Only once I had this result did I realize that I had merely replicated the chart created by Tara Carman of the CBC. The primary difference is that I use the right/left vote proportions rather than party vote counts. I also use the delta measure to sort by the egregiousness of difference between the preferred and winning spectral position. Below is the raw egregiousness ranking across all election events:

tots %>% filter(match == 0) %>%
  select(EVENT_NAME, ED_NAME, win, roc.pct, loc.pct, delta) %>%
  arrange(desc(delta)) %>%
  mutate(roc.pct = percent(roc.pct),
         loc.pct = percent(loc.pct),
         delta = percent(delta))

Conclusions

It is relatively easy to find commentary insisting that vote splitting is not a problem in BC. These denials seem to rest on the assertion that left/right preferences are not meaningful or stable. Thus, although both the NDP and Green Party are seen as being LoC (and are grouped as such in this analysis), the “second choice” of an NDP member might be an RoC party. Unfortunately, there is no way to confirm this assertion without actually asking voters about their second and third choices.

As much as I dismiss the left/right spectrum in my footnote below, the government’s position on the spectrum clearly has significant policy implications for citizens. This is especially true for core economic issues, like taxation, regulation, and provision of public goods.6 So I have a hard time believing that the graphs above do not indicate a pretty serious problem for British Columbians.7


  1. Okay, here is my personal political disclaimer: I don’t care that much. The whole notion that two political parties can have, circa 2018, mutually incompatible theories of how economies work strikes me as shocking and a bit pathetic. I assume some vestigial tribalism is at the root of our attachment to political parties. Having said that, in most cases, my votes in provincial elections have fallen on the RoC. It is not that I do not support—at least in theory—much of the progressive agenda. But I live in rural BC and it seems that the right-of-center candidates in this part of the world tend to be a bit more qualified, a bit better at execution, and a bit less likely to support something (I regard as) dumb. So, in that sense, the conclusions of this analysis are contrary to my (revealed) preferences.

  2. I have nothing against Sam Sullivan and use this example simply because his case sorts near the top of my list. I do not know Sam (although I did meet him once in an elevator). I certainly respect and admire what he has accomplished as an individual.

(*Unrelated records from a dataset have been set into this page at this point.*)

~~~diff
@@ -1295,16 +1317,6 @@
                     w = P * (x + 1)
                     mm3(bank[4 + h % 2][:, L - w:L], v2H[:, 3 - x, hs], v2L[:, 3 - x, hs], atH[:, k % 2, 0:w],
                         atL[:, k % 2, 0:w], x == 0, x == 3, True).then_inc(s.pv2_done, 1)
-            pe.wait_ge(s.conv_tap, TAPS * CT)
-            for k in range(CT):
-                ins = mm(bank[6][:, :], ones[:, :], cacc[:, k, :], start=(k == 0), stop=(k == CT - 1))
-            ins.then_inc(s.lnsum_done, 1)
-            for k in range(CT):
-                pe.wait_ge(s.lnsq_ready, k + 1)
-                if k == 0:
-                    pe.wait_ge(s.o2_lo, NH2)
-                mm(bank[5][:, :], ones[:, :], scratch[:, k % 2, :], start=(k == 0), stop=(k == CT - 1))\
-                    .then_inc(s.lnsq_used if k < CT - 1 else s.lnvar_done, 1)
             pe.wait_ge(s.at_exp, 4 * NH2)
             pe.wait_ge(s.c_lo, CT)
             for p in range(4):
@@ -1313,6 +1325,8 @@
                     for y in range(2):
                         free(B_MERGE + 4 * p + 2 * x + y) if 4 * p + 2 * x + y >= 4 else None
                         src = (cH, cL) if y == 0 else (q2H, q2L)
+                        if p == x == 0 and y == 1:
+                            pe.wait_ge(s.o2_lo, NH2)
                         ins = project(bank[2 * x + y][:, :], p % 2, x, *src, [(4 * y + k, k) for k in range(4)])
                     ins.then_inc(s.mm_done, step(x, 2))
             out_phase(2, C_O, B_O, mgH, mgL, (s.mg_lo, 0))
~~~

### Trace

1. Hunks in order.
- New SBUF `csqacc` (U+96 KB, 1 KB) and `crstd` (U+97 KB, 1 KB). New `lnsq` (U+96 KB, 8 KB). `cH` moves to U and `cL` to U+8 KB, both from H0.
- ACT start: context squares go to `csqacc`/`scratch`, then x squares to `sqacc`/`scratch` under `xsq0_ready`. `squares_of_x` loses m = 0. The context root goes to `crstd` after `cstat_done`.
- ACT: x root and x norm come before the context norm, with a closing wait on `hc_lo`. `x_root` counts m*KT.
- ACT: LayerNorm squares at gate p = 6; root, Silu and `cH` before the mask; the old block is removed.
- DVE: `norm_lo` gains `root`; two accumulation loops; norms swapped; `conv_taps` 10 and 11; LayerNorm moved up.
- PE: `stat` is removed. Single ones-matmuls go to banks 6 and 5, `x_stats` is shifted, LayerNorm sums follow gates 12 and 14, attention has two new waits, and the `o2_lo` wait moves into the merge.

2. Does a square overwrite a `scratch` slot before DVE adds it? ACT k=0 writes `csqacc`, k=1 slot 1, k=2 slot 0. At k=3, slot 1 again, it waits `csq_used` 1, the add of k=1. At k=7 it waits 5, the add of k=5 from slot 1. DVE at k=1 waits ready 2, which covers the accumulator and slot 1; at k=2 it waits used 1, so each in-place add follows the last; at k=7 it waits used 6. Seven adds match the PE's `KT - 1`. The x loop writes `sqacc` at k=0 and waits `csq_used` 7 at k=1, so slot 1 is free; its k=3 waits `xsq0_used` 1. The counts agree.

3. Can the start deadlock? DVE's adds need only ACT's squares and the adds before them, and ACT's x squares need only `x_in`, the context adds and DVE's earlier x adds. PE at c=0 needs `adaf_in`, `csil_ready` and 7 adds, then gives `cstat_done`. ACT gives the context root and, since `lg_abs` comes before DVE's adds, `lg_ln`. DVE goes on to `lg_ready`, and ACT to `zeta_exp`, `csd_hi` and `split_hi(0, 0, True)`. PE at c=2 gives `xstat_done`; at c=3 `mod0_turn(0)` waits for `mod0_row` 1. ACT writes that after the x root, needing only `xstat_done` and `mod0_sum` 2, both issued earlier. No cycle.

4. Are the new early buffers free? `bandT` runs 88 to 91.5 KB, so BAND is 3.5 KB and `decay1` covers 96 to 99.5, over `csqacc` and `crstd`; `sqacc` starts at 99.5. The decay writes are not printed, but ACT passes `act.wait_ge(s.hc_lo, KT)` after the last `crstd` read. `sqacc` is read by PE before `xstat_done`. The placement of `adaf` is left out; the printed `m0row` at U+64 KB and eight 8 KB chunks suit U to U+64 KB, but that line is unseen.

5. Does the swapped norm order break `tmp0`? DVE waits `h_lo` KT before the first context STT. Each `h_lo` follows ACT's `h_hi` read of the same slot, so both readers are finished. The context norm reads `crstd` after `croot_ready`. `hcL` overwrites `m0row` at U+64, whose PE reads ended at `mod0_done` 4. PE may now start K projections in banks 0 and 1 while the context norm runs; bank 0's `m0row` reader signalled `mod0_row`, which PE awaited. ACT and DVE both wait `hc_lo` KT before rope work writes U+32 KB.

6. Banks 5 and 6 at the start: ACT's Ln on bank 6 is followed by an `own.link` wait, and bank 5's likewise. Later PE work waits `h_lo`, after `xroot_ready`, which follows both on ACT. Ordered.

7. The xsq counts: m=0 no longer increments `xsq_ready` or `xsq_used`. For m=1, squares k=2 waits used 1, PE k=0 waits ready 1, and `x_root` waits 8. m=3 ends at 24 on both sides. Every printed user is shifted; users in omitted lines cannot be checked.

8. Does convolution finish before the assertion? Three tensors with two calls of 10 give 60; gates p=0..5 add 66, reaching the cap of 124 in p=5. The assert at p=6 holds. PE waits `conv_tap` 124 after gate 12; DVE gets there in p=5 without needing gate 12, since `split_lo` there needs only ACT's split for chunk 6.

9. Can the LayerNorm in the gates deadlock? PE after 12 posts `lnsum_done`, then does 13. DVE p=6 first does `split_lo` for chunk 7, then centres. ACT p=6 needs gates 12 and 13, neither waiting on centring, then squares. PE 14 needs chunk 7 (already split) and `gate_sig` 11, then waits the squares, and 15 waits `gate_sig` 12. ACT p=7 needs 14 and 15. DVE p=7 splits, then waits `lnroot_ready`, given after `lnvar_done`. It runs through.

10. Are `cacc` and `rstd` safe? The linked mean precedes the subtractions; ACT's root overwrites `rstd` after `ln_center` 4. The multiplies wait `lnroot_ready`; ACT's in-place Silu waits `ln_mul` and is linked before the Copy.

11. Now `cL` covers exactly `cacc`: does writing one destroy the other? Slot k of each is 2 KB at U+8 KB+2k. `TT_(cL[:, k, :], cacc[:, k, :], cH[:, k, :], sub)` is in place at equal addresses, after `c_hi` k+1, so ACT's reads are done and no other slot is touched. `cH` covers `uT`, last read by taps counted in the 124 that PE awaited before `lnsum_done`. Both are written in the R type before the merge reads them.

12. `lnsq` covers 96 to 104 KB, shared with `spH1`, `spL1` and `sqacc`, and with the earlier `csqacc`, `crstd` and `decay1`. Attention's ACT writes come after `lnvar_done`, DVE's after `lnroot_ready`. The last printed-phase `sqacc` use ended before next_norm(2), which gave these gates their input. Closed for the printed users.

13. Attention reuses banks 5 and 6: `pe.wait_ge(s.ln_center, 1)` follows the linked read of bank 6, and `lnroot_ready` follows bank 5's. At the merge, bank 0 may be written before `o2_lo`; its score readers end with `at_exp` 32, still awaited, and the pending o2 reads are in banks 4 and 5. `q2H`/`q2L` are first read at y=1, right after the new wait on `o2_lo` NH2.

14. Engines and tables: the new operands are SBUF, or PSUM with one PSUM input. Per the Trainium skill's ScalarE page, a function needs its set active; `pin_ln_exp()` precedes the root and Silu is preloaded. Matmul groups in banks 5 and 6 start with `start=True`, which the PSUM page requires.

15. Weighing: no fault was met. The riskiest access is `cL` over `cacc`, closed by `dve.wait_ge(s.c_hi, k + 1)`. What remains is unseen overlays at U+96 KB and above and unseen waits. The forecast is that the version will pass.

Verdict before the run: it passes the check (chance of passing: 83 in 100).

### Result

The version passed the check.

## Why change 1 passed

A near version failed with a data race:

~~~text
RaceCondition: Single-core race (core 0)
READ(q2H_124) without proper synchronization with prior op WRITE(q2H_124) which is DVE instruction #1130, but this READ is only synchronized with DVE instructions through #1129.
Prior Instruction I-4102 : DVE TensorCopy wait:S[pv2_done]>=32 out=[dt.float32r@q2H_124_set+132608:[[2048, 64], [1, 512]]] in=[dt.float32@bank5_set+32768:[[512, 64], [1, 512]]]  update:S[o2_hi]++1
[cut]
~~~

  3. The inability of British Columbia to make headway in electoral reform is not surprising in light of Social Choice Theory. Complexity and lack of a single best solution for all situations work against simple, universally-supported solutions. In this context, a referendum on the nitty-gritty of electoral processes makes about as much sense as a referendum on the minutiae of VAT mechanisms. We have a representative democracy for a reason.

  4. I have used this as an opportunity to brush up on my R. I doubt I would have done it if Apex Mountain had more snow over the 2018-19 Christmas holidays.

  5. I would have preferred to use SQL on the data frames (tibbles, in tidyverse-speak). But alas, it does not appear that this functionality yet exits. I am sure it will someday.

  6. Preferences may be less stable for non-core issues like the environment. The classic example in BC is the dissonance between the green LoC and the trade union LoC. Card-carrying 30-something construction workers may support the NDP, but this support may not transfer to any anti-big-project platform that threatens their truck payments.

  7. No, I do not think Proportional Representation is a viable solution. Both STV and the party-centric hairballs offered up in the 2018 referendum are, in my view, too complex to be transparent. And transparency has to be one of the the desiderata in social choice.